FC2ブログ

写真は4次元を表現できるのか

朝1.10 2013-01-10 244-2s
目覚める伊豆沼(1/10)

 今朝の伊豆沼は-7℃。美しい朝でした。
 宮城県の渡り鳥調査が行われていました。数としては例年並みという結果が出たようです。

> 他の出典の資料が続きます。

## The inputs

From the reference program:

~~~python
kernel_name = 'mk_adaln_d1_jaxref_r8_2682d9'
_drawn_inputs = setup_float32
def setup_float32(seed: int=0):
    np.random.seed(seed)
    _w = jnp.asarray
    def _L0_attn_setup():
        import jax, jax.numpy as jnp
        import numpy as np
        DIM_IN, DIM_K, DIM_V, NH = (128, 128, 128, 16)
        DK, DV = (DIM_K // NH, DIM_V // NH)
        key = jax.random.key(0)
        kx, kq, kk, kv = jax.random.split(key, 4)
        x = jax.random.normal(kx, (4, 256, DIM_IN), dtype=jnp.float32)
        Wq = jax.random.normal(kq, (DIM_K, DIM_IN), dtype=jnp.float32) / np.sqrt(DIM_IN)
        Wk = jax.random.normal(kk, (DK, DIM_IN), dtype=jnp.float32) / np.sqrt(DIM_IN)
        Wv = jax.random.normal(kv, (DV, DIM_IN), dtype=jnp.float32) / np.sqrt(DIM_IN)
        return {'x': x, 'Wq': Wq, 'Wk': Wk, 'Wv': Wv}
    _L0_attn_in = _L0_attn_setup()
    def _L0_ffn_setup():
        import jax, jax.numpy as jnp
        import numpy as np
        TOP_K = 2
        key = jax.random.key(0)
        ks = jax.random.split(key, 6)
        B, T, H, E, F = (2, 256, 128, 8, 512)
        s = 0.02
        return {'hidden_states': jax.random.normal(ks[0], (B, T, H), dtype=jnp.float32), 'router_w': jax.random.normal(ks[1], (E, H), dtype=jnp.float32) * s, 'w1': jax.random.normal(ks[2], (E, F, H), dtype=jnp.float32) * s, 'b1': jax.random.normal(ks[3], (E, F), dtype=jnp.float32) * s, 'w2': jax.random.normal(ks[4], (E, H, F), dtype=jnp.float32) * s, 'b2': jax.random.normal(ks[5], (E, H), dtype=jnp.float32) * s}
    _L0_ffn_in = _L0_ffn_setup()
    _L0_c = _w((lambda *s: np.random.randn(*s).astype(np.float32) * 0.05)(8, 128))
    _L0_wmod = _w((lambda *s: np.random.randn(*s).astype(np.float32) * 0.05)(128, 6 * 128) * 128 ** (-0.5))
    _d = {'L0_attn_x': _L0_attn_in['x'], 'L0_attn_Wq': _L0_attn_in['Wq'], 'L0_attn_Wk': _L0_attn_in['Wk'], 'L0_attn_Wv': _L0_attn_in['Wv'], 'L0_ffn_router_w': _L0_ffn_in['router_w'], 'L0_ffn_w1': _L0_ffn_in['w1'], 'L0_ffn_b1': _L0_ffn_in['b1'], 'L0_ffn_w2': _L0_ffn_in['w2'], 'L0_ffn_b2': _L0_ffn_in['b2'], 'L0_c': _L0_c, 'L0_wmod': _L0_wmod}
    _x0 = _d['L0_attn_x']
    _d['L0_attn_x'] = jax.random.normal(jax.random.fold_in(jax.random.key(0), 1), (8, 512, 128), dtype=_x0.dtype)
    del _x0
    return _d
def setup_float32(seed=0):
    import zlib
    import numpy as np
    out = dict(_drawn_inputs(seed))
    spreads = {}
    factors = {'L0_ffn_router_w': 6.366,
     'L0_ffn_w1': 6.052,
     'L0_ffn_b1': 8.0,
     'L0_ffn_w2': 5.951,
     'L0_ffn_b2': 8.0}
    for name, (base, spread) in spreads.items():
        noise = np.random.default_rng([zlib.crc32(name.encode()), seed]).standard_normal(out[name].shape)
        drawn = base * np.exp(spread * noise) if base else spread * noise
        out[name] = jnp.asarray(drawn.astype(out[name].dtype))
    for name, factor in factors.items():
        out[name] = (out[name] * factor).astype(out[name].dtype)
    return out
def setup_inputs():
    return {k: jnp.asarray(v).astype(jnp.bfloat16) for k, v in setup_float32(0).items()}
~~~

 さて,今日のタイトルは「写真は四次元を表現できるのか」というすごいタイトルです。
先日,「宮澤賢治と四次元の話をしましたが,その続きです。

 私たちは三次元の世界にいますが,それを写した写真は二次元です。構図や陰影や写真にする薬品によって三次元を再現しているように見えるだけで写真は二次元であることには変わりありません。例えば,ここに缶コーヒーがあるとします。光を当ててできる缶コーヒーの影は二次元に黒い影となって表われます。三次元の立体は光を受けて影として次元を減らしてその存在を変えていきます。二次元に表われたその影が一次元の線と交わるとそこにまた二次元の影が現れ出ます。
 このように光の投射によってできる影は,まるで次元のダウンサイジングを行いながら存在の姿を残していくわけです。
朝1.10 2013-01-10 007s
 このことはどんなことを導き出してくれるのでしょうか。

 ずばり,三次元の世界に四次元の「影」が存在しているということなのです。どんな形で・・・?わからないのです。四次元の切断面としてこの三次元に現れ出ているというのです。
 この世の因果関係は直接的に,見えているものの因果関係です。しかし,直接的でなくても,実際に見えていなくても因果関係が予想されるものもたくさんあるわけです。発見の歴史はそういうものでした。実際,望遠鏡や顕微鏡は見えないものを見えるようにして,その存在の因果性を証明してきたわけです。
朝1.10 2013-01-10 165s
 この三次元に高次元の影を見いだすには,今の空間や時間という概念から自由になる必要があります。
 20世紀初頭の世界的な「四次元への指向」トレンドが芸術や文化や科学に大きく影響を与えたことは確かです。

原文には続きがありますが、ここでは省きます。